--- Dataset entries ---
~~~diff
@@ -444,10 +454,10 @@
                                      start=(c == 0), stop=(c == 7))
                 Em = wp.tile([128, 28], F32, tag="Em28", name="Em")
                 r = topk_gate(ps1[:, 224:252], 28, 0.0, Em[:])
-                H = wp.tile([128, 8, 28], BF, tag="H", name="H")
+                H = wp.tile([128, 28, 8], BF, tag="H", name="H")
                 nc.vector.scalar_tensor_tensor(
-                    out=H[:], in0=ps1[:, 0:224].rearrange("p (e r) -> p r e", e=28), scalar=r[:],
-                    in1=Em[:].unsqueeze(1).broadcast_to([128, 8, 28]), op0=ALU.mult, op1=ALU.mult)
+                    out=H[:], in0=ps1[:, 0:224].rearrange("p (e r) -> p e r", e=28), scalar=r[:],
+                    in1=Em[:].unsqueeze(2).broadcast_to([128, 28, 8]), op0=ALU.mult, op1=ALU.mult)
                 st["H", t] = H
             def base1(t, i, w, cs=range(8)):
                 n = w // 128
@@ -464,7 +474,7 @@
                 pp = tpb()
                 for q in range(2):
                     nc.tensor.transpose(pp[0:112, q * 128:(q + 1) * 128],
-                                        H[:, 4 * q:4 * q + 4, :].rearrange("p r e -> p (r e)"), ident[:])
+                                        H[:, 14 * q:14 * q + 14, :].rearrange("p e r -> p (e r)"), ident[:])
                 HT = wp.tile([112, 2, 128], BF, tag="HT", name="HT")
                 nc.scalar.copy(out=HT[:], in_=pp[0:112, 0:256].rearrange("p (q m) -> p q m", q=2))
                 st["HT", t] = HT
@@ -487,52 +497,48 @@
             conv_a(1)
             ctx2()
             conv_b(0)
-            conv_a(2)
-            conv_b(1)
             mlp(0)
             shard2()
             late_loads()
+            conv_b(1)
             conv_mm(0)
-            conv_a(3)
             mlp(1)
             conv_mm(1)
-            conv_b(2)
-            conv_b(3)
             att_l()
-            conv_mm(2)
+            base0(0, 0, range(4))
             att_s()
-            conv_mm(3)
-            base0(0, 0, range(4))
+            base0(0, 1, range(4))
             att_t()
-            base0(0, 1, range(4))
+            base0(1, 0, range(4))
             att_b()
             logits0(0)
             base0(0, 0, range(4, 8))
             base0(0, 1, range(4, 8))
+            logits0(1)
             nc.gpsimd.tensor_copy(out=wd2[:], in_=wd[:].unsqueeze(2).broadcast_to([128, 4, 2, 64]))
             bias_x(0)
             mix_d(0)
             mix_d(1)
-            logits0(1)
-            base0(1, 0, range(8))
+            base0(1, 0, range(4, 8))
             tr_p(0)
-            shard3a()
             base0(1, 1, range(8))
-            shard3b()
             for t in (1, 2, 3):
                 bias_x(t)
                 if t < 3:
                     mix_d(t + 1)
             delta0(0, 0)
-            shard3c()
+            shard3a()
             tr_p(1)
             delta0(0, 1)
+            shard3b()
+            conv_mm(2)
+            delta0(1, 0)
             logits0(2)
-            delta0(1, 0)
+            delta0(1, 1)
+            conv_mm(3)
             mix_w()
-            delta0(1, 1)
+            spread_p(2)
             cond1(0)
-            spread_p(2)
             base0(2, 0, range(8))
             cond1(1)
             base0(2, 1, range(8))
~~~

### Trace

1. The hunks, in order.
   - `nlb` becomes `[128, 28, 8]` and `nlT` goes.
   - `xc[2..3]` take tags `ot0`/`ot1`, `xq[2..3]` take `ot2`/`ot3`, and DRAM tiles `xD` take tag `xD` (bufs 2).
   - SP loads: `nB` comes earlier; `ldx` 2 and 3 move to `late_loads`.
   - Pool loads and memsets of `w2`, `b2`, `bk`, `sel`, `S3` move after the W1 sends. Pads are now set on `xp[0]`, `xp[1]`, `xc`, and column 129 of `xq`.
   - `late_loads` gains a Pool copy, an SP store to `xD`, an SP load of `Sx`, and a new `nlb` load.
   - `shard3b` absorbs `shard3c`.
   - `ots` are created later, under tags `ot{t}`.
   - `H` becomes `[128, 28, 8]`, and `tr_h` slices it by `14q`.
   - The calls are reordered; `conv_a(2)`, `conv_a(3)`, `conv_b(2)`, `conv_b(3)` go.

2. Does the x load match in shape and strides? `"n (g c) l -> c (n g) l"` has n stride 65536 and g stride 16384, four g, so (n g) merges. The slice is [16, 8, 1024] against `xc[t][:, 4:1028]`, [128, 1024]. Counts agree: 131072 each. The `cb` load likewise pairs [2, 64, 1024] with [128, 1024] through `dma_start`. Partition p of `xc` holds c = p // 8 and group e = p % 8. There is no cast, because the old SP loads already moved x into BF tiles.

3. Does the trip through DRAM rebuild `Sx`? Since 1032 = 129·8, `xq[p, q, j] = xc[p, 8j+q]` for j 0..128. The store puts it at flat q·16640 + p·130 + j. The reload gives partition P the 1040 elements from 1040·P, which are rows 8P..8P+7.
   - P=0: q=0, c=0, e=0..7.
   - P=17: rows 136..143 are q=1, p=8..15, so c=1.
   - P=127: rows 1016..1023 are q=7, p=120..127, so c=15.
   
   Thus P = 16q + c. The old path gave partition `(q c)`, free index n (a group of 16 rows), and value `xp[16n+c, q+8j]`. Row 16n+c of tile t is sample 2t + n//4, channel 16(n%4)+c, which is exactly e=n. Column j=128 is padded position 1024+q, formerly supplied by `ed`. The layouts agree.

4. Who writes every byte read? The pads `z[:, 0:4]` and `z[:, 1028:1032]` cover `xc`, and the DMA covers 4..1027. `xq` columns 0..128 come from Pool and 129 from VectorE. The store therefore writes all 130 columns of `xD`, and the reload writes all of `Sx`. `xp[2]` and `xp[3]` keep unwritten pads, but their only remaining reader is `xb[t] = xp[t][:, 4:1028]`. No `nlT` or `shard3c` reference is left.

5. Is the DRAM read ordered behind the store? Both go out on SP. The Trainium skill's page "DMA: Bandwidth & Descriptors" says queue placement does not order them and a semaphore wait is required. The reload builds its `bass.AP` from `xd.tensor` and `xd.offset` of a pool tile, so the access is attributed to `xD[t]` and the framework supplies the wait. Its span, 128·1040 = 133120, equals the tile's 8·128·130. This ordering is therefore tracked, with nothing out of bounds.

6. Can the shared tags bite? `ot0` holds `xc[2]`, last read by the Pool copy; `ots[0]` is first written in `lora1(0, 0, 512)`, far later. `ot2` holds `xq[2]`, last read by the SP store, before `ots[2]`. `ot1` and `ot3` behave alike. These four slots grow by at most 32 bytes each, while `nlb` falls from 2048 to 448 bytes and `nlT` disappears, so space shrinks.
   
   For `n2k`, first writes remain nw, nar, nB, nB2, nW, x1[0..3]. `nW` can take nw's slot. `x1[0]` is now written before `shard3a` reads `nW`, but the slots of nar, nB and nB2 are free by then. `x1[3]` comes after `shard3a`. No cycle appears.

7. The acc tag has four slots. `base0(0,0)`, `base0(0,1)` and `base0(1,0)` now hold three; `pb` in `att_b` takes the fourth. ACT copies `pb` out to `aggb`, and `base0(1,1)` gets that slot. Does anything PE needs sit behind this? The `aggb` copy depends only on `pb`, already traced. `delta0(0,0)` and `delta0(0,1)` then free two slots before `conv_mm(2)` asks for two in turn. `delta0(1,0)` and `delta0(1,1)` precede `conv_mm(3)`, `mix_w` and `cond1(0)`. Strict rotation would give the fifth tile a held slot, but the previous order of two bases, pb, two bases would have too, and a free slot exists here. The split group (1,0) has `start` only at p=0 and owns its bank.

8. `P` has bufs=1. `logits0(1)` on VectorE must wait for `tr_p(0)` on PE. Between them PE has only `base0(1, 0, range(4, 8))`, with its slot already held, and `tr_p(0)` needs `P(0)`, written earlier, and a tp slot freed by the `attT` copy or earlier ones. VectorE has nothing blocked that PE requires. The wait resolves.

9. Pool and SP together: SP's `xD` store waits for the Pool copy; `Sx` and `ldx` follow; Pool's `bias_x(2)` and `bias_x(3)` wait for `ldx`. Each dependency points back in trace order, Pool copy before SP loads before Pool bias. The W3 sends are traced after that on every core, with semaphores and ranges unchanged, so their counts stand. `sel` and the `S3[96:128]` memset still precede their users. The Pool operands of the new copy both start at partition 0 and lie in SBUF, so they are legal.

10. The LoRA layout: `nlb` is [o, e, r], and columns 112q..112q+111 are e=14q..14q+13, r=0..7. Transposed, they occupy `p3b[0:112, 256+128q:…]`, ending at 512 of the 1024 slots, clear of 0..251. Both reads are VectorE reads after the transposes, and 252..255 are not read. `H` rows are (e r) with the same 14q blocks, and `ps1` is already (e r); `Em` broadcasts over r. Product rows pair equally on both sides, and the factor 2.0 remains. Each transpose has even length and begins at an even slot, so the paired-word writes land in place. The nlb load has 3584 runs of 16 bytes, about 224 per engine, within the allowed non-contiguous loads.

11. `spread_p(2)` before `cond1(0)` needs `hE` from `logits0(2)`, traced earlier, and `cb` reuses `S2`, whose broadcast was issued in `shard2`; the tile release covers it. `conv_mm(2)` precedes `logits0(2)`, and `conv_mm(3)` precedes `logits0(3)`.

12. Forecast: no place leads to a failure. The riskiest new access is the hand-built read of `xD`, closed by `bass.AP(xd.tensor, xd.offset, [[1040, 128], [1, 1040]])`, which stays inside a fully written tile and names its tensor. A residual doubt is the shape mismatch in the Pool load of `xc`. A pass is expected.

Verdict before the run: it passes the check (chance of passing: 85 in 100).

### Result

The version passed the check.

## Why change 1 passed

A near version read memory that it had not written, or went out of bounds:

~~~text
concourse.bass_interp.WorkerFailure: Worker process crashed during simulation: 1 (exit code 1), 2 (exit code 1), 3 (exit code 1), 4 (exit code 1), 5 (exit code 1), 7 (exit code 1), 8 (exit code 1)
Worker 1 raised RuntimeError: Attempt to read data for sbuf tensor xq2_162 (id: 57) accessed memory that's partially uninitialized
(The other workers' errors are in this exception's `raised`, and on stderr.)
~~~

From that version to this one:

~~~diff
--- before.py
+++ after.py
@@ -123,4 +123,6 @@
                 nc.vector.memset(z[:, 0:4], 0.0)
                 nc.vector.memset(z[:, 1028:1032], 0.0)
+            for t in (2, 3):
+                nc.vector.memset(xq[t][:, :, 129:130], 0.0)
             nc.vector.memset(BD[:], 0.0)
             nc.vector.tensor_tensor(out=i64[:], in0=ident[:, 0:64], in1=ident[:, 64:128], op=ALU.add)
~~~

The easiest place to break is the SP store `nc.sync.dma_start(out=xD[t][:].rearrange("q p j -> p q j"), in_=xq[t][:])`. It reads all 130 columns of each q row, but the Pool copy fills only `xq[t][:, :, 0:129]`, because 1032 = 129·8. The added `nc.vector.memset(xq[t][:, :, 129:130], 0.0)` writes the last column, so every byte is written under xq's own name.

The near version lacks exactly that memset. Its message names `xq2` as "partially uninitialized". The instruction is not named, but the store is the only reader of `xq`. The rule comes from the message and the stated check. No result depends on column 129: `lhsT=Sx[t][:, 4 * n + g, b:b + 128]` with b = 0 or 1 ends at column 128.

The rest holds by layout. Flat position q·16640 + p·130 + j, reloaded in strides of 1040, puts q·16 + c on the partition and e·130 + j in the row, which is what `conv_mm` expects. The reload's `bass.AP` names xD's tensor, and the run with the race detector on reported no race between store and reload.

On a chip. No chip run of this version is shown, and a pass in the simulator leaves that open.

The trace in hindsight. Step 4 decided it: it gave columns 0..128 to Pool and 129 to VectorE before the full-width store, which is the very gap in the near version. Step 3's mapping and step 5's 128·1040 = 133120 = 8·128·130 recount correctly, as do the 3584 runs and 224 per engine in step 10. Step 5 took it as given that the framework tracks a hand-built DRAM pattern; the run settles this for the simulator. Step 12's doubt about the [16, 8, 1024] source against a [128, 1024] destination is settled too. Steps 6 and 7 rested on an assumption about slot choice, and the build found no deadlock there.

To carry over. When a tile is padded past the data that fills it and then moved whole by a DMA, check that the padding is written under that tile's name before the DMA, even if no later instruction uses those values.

--- To do ---
Pull every line with "shape" from the records.

--- Result ---
2. Does the x load match in shape and strides? `"n (g c) l -> c (n g) l"` has n stride 65536 and g stride 16384, four g, so (n g) merges. The slice is [16, 8, 1024] against `xc[t][:, 4:1028]`, [128, 1024]. Counts agree: 131072 each. The `cb` load likewise pairs [2, 64, 1024] with [128, 1024] through `dma_start`. Partition p of `xc` holds c = p // 8 and group e = p % 8. There is no cast, because the old SP loads already moved x into BF tiles.
12. Forecast: no place leads to a failure. The riskiest new access is the hand-built read of `xD`, closed by `bass.AP(xd.tensor, xd.offset, [[1040, 128], [1, 1040]])`, which stays inside a fully written tile and names its tensor. A residual doubt is the shape mismatch in the Pool load of `xc`. A pass is expected.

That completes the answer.